Fortran 2003 derived types in accelerator region


I am trying to gpu-accelerate a large CFD code using acc directives (PGI 12.10 compiler). The code is written in Fortran 2003, and makes extensive use of derived types including allocatable arrays within derived types (which do not seem to be supported inside accelerator regions). I found an earlier post on this forum ( stating that support for allocatables inside derived types was being considered / worked on–I was wondering if and how soon this feature might be incorporated into the compiler?

An example of the type of loop I need to run is shown below.

    do k = 1, k_cells
      do j = 1, j_cells
        do i = 1, i_cells
          a = speed_of_sound( sblock%p(i,j,k), sblock%rho(i,j,k) )

          x_n = half*(grid_vars%xi_n(:,i,j,k) + grid_vars%xi_n(:,i+1,j,k))
          y_n = half*(grid_vars%eta_n(:,i,j,k) + grid_vars%eta_n(:,i,j+1,k))
          z_n = half*(grid_vars%zeta_n(:,i,j,k) + grid_vars%zeta_n(:,i,j,k+1))

          x_face_area = half *                                                 &
            ( grid_vars%xi_area(i,j,k) + grid_vars%xi_area(i+1,j,k) )
          y_face_area = half *                                                 &
            ( grid_vars%eta_area(i,j,k) + grid_vars%eta_area(i,j+1,k) )
          z_face_area = half *                                                 &
            ( grid_vars%zeta_area(i,j,k) + grid_vars%zeta_area(i,j,k+1) )

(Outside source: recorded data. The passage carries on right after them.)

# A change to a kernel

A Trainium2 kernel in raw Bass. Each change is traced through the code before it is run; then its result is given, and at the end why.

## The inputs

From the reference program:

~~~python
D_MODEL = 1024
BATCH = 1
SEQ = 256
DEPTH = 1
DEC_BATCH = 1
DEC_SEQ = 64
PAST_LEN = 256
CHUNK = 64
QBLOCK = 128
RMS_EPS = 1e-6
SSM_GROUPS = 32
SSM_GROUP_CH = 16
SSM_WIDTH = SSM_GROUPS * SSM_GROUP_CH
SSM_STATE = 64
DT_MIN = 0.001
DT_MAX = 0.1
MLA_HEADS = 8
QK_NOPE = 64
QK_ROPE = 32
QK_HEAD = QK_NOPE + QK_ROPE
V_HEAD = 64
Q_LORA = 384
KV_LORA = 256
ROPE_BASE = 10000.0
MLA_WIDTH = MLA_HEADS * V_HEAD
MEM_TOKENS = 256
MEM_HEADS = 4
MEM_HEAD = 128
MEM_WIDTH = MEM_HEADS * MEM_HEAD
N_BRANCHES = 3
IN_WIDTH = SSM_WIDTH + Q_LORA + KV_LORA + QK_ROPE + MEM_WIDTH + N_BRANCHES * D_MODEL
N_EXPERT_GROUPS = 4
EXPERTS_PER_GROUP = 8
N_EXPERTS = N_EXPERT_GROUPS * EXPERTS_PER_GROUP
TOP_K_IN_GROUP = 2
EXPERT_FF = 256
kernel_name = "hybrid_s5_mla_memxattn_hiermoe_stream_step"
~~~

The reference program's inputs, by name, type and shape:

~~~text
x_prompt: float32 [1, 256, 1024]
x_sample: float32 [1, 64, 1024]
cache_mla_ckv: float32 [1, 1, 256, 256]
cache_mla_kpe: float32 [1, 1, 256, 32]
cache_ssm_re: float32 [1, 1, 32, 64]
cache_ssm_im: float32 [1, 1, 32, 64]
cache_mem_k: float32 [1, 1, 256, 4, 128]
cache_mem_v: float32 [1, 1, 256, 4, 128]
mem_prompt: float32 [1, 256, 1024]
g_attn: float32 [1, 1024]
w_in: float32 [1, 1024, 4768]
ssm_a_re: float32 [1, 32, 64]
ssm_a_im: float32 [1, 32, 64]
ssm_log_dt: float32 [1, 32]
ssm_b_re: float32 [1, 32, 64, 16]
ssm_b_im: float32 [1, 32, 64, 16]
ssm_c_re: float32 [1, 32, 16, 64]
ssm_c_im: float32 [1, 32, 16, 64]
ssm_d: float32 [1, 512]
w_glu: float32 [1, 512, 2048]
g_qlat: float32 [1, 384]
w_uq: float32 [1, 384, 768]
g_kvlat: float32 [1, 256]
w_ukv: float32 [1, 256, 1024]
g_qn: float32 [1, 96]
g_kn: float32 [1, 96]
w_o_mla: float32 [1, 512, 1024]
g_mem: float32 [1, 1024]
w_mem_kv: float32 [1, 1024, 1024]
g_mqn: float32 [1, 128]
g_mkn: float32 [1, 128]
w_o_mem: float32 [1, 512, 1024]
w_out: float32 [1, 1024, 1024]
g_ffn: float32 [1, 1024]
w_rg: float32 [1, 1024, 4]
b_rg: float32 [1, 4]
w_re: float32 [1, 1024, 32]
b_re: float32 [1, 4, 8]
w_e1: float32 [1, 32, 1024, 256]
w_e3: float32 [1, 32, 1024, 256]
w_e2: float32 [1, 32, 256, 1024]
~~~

          sblock%dt(i,j,k) = CFL * grid_vars%volume(i,j,j) /                   &
            ( (abs(dot_product(sblock%vel(:,i,j,k), x_n)) + a)*x_face_area +   &
              (abs(dot_product(sblock%vel(:,i,j,k), y_n)) + a)*y_face_area +   &
              (abs(dot_product(sblock%vel(:,i,j,k), z_n)) + a)*z_face_area )

          sblock%dt_min = min(sblock%dt_min, sblock%dt(i,j,k))

        end do
      end do
    end do

If statements such as grid_vars%xi_area(i,j,k) are not likely to be supported in acc regions soon, I will probably be looking at a significant refactor.

Thank you,

Hi 64ext,

Unfortunately no progress has been made of this one. It’s proven to be extremely difficult to implement on an accelerator.